There is little avenue of jobs for wards of Bnp people in new private banks and companies set up during the last seven years. ‘You do Bnp, why you have come to us for job,’ is the familiar reply they get from most new breed of employers. In government and semi-government offices where some meritorious candidates manage to cross the hurdle of written tests are screened out at the viva-voce by putting searching questions to ascertain if they are from opposition political orientations before being shown the exit, the allegations say.
Having a share of business offered in the form of government contracts for construction or supply works is a forbidden domain for the Bnp youths. Where from space for the opposition business people would come as members of the pro-government student and youth bodies fight each other for those bids even with fire arms?

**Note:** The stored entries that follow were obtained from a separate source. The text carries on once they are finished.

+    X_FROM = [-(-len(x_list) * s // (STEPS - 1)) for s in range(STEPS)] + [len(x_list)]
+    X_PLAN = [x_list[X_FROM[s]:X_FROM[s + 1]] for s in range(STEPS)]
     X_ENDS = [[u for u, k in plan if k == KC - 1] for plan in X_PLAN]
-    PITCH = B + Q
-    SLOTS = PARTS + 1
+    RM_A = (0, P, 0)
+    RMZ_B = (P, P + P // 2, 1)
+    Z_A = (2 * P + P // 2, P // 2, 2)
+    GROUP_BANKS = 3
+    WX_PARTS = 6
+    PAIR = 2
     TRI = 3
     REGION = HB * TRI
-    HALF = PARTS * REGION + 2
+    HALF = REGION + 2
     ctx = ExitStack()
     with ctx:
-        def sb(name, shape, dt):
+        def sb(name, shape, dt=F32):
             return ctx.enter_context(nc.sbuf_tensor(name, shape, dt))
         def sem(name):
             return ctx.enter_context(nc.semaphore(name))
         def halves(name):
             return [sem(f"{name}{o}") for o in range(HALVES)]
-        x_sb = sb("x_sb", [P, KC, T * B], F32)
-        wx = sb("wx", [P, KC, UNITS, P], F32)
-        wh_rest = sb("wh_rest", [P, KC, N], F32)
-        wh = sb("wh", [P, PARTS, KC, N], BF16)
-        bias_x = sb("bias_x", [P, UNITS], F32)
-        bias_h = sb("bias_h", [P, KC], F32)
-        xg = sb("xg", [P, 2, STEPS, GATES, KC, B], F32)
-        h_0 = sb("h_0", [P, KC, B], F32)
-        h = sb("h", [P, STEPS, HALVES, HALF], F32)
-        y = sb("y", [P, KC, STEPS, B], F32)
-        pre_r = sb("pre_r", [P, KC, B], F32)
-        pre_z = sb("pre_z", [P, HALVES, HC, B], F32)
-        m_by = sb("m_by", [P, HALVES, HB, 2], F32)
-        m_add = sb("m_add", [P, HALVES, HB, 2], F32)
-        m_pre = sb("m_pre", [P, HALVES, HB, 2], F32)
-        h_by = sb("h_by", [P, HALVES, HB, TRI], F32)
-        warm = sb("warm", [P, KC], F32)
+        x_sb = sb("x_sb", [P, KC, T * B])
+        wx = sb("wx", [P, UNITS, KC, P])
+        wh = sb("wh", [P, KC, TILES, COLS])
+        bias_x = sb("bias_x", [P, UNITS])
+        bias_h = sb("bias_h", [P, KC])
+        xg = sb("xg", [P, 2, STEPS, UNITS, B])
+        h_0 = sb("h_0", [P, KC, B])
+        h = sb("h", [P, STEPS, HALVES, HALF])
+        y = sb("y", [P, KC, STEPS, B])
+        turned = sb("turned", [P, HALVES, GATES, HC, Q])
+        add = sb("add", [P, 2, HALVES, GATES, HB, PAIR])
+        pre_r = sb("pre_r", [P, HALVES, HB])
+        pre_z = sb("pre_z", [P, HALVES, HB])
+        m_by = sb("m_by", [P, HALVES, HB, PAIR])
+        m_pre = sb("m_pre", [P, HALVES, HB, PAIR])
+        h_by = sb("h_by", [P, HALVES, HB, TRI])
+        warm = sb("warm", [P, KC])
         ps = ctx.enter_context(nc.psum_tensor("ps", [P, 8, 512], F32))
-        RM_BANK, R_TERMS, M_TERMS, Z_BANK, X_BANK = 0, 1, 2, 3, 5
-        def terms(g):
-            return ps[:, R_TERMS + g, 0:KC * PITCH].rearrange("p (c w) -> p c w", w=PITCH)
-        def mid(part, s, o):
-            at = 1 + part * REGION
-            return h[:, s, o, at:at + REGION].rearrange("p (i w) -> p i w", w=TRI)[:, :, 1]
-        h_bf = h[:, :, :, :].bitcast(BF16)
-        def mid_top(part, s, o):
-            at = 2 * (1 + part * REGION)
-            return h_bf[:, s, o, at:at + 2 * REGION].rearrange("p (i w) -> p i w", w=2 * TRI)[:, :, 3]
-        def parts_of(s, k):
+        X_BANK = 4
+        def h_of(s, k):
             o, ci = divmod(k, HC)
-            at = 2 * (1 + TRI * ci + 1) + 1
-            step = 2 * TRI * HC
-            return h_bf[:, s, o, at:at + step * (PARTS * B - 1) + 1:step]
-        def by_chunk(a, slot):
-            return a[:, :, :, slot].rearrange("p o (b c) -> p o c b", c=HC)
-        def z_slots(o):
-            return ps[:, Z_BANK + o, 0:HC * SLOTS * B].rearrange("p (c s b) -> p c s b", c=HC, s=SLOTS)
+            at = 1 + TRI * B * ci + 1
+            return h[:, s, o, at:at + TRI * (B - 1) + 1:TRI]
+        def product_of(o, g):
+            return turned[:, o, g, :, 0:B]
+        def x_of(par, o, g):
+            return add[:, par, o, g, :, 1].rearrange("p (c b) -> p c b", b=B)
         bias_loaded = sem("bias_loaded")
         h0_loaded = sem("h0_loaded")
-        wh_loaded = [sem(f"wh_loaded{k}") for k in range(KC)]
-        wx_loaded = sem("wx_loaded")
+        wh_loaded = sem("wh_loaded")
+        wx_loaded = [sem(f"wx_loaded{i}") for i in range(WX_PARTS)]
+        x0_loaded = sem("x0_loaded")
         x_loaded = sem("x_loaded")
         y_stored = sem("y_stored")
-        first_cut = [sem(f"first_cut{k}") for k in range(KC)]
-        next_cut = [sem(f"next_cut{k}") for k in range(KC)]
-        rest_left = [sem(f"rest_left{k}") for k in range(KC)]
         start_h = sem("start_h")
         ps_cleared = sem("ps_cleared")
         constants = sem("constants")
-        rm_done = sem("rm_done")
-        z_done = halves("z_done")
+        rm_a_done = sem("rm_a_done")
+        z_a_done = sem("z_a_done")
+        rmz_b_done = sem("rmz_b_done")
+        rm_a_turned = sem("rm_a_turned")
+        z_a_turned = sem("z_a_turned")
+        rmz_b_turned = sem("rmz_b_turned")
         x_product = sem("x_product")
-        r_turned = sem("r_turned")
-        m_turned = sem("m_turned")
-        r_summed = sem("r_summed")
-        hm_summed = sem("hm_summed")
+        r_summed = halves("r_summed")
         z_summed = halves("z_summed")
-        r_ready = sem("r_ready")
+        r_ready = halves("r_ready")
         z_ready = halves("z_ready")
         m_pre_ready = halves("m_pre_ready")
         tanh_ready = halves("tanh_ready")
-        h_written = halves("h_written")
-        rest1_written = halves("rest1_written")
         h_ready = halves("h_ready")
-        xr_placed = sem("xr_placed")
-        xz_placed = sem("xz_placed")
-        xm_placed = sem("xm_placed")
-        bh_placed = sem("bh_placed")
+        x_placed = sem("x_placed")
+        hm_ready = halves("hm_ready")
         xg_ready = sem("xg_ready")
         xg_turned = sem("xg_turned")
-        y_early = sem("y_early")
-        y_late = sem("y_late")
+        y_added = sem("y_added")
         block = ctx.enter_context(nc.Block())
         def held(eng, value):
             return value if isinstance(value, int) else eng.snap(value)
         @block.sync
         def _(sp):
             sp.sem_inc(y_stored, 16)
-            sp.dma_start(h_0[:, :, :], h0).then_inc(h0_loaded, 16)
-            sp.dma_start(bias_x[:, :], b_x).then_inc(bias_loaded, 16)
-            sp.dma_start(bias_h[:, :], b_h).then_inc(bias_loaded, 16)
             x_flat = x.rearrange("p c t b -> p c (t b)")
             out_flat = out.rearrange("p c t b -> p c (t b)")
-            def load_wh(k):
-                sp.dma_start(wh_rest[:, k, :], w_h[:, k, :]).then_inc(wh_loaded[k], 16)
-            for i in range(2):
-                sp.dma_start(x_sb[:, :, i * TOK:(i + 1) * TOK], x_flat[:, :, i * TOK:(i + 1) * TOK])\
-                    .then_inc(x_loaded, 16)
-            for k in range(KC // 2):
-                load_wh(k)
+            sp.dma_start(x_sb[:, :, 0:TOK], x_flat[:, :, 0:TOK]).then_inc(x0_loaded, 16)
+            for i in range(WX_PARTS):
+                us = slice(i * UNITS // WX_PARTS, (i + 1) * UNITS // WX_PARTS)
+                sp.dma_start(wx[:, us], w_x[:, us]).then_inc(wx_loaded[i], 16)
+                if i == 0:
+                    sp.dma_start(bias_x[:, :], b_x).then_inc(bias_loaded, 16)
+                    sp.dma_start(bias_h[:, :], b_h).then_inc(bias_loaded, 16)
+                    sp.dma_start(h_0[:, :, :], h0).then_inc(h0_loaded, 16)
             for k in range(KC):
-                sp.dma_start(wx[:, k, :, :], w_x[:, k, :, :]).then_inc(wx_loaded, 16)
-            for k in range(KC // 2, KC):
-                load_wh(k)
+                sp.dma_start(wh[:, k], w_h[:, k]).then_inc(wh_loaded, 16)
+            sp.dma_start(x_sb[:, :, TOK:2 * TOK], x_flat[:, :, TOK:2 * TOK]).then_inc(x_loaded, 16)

If one accepts this account of the state of things; workers and supporters of the Bnp and its allies have for all practical purposes been turned into second class citizens. The post-2001 electoral disturbances had even prompted Bangladesh’s development partners to call a special meeting in Washington DC to assess the situation. Has the Bnp and its allies succeeded to attract attention sufficient enough to the political vendetta that it has faced.
Bnp Chairperson Begum Khleda Zia – in addition of the dozens of cases – now faces the twin challenge of taking her workers and supporters away from the targets of the political and other forces that are active not only for their annihilation but also elimination of the party itself as a political force. She and her party/alliance colleague have also to ensure that their political supporters and sympathisers are not screend out of jobs- government or private. Political fight to regain power can be organised and sustained only after the security and safety of life and property, equal right an oportunity to have education, jobs and to pursue business are restored.
Bnp should pursue its own refreshed agenda, without being provoked, but invariably responding to polemics to keep the people informed of their stands on newer political campaign attacks to face political foes politically. Not a single campaign attack should go unaddressed to keep those in check on media campaign. Side by side it should pursue its political goals as solid rocks on which there should be no intra-party grumbling. So the responsibility on the shoulder of Khaleda is great indeed. It should not be a overstatement that survival and success of the Bnp would also be a yardstick of the survival and success of democracy in the country.